*** Opening of MATERIAL PROVIDED ***
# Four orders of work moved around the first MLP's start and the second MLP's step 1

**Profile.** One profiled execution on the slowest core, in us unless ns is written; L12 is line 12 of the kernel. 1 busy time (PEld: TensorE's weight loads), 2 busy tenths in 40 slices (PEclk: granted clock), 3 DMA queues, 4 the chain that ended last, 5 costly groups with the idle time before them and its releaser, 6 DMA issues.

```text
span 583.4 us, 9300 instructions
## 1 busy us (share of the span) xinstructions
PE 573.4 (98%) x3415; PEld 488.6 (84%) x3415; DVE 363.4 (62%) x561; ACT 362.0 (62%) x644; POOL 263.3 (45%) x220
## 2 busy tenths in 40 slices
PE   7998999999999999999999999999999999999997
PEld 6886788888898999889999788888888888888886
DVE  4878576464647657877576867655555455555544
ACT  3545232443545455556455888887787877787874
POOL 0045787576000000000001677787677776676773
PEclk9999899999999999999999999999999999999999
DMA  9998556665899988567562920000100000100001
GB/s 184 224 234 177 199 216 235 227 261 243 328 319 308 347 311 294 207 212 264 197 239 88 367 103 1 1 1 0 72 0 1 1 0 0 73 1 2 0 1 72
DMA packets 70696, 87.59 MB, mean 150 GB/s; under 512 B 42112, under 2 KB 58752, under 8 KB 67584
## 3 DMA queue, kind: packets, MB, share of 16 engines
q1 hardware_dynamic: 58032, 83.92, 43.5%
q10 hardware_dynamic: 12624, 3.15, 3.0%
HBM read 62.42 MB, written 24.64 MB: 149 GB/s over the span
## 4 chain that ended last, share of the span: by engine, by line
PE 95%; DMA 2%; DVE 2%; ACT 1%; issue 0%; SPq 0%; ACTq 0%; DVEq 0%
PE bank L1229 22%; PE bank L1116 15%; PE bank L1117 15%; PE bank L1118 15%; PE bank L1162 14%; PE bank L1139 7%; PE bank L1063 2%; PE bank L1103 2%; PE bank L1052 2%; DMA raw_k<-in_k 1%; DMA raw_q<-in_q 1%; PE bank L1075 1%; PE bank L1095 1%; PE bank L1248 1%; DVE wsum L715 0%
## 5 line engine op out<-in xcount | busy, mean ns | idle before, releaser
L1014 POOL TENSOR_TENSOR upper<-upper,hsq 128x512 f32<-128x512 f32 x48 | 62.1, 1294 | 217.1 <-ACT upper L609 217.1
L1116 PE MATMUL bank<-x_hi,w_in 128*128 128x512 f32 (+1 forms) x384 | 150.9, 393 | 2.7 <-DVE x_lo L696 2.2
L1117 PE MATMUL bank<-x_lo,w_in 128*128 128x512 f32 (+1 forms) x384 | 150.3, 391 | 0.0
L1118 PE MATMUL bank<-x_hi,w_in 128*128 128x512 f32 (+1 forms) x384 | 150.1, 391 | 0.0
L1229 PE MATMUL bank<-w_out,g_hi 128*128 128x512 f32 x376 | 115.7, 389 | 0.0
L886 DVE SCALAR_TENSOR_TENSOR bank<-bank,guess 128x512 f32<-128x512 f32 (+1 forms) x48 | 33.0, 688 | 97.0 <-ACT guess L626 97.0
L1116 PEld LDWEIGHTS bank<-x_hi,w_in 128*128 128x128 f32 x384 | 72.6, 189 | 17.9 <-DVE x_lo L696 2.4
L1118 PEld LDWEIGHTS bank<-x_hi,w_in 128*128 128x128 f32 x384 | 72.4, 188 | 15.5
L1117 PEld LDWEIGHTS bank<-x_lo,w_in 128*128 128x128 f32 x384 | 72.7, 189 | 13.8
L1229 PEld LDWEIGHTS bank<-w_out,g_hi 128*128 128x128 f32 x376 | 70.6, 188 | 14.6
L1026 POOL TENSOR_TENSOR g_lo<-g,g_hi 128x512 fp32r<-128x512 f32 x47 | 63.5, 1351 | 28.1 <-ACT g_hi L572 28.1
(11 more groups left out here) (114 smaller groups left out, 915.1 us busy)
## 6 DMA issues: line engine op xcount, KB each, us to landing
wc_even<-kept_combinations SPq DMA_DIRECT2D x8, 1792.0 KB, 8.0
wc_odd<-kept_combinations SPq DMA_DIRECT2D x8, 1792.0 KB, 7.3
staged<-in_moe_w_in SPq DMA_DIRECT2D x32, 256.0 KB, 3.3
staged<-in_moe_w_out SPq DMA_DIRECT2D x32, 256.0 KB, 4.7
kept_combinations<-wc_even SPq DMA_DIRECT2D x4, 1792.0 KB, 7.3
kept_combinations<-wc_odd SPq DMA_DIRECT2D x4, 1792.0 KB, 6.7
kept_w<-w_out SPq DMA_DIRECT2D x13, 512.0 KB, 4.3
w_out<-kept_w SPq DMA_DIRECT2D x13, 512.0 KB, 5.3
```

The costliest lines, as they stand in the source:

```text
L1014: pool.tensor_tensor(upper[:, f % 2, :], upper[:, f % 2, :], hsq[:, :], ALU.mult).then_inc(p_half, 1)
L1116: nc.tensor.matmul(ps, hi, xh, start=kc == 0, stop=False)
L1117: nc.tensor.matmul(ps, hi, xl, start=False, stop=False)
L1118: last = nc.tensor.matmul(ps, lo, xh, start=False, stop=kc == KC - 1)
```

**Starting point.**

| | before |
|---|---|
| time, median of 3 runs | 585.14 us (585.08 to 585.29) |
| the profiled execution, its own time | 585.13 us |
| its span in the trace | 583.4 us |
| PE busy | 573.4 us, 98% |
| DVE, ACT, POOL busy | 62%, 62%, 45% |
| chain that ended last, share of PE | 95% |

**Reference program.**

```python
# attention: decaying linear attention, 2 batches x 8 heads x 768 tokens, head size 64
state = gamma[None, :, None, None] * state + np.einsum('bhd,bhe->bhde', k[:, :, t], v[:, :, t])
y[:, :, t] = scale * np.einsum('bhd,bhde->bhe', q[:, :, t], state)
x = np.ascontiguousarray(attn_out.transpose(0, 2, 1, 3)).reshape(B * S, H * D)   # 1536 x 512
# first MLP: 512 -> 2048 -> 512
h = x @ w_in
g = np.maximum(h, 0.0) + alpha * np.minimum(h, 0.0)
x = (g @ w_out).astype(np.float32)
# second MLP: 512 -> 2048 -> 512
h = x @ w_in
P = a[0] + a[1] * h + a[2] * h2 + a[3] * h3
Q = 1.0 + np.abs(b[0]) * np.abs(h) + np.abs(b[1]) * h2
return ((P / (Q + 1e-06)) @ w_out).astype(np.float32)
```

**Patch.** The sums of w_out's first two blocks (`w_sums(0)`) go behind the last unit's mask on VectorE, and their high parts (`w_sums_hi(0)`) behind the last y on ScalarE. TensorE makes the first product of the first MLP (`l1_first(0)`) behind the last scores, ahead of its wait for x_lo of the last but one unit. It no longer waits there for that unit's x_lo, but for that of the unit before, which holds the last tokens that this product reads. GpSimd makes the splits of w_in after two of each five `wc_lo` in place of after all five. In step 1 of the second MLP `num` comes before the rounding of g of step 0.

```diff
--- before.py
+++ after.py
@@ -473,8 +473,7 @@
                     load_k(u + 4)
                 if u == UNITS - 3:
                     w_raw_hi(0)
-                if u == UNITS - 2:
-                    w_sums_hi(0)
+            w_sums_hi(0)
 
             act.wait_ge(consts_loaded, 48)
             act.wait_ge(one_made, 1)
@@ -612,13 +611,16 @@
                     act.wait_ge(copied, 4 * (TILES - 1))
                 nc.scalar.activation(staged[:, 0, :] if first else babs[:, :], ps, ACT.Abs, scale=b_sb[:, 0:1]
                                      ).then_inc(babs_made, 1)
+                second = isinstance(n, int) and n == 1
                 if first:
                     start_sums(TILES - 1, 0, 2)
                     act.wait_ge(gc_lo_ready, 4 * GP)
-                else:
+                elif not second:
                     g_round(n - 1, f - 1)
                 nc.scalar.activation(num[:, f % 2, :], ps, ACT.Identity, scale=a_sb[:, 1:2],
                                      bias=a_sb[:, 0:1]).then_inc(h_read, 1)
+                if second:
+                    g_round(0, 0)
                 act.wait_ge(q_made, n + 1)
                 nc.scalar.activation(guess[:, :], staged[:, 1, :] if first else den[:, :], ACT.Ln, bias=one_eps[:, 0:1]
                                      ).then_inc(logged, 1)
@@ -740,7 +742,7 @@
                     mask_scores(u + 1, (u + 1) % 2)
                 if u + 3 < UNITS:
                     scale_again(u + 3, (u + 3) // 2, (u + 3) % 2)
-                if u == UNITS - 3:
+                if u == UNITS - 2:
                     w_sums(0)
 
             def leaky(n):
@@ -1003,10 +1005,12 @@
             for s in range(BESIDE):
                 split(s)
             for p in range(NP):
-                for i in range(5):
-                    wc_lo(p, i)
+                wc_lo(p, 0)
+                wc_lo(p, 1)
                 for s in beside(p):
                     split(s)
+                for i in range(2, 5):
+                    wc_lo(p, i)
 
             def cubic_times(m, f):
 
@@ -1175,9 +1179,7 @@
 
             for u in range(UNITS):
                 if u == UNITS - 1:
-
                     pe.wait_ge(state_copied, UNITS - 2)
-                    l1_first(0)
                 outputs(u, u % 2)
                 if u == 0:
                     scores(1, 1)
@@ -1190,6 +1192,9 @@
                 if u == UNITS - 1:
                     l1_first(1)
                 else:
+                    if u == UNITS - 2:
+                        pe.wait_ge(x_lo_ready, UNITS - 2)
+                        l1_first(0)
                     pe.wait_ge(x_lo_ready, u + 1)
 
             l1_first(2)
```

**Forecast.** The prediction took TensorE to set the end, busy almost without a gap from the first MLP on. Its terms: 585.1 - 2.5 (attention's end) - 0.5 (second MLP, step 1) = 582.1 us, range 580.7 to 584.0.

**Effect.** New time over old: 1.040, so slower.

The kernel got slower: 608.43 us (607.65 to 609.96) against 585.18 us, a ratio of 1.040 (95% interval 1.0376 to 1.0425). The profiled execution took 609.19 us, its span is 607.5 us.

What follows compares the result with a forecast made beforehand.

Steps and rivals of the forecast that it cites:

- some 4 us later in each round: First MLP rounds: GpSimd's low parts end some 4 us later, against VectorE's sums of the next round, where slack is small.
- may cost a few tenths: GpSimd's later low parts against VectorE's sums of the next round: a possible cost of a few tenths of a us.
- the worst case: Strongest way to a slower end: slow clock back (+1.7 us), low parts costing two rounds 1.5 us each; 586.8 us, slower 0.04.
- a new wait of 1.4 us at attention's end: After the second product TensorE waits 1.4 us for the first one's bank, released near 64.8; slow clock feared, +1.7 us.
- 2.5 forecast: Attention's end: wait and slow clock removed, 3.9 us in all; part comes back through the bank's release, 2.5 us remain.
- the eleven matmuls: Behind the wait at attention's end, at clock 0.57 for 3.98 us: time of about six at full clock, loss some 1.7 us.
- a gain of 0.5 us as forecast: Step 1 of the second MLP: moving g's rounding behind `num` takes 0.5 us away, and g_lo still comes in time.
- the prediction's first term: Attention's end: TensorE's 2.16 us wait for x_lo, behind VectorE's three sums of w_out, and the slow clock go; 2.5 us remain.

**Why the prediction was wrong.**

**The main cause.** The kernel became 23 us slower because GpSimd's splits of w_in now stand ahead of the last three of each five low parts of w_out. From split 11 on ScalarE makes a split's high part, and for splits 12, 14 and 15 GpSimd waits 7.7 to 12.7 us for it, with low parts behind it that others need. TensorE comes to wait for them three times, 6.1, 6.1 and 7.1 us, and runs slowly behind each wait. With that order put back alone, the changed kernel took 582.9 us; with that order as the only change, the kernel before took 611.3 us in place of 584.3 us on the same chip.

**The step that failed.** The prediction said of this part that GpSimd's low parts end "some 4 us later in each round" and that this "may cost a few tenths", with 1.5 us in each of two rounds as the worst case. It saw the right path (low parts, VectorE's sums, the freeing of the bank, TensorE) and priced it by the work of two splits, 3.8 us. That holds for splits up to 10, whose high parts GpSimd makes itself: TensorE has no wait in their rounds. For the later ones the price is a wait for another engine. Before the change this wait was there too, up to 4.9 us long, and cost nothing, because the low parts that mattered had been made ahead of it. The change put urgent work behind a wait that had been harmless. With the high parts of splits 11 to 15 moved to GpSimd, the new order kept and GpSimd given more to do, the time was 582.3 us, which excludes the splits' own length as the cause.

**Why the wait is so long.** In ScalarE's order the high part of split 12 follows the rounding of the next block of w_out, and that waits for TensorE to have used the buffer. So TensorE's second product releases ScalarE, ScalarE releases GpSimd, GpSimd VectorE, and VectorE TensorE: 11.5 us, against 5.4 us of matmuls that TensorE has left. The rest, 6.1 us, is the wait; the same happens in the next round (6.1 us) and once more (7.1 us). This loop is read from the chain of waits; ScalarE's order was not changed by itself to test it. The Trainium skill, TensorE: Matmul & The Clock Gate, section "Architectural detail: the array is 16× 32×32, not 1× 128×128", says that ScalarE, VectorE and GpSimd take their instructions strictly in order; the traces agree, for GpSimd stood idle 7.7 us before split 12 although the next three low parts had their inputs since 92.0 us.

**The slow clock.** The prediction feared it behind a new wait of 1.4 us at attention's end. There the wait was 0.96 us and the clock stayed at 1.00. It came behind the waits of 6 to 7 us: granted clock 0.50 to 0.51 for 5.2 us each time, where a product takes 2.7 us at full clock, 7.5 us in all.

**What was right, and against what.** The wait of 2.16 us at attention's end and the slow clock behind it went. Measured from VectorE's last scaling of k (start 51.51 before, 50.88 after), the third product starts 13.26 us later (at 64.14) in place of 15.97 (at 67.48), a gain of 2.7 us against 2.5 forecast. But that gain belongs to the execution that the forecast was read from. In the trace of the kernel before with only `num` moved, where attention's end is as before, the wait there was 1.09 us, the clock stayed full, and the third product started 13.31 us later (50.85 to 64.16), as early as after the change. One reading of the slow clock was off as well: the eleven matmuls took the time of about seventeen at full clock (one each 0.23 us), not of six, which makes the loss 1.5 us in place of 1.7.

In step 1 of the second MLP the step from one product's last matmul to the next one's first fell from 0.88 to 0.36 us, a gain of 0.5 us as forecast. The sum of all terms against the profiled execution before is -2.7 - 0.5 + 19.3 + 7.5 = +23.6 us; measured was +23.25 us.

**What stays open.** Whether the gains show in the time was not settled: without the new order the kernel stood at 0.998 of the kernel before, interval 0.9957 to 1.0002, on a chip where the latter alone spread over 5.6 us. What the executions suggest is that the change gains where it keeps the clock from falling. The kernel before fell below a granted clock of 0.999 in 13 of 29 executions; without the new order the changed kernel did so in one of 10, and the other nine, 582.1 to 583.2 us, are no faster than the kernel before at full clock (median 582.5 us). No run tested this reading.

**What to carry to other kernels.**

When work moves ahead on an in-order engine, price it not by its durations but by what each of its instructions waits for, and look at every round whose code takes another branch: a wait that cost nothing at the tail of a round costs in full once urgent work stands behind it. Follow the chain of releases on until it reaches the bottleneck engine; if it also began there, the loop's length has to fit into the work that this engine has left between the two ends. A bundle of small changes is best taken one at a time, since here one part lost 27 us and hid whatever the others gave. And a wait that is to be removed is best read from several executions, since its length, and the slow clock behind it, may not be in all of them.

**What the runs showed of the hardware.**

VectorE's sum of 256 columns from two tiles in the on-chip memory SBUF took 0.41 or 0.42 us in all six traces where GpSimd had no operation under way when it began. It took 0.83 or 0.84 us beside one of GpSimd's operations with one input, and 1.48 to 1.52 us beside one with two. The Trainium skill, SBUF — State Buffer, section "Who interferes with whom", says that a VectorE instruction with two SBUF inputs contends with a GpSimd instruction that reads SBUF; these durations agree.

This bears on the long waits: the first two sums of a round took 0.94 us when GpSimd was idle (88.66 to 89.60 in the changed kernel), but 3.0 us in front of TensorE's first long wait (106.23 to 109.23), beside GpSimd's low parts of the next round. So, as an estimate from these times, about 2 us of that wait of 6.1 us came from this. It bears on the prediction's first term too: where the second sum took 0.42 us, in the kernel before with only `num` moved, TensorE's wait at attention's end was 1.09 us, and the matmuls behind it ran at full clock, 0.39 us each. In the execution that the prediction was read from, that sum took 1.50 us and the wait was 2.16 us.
*** Close of MATERIAL PROVIDED ***
WORK ITEM
Scan the material above for lines holding "activation" and copy each of them.

EXERCISE SOLUTION
                 nc.scalar.activation(staged[:, 0, :] if first else babs[:, :], ps, ACT.Abs, scale=b_sb[:, 0:1]
                 nc.scalar.activation(num[:, f % 2, :], ps, ACT.Identity, scale=a_sb[:, 1:2],
                 nc.scalar.activation(guess[:, :], staged[:, 1, :] if first else den[:, :], ACT.Ln, bias=one_eps[:, 0:1]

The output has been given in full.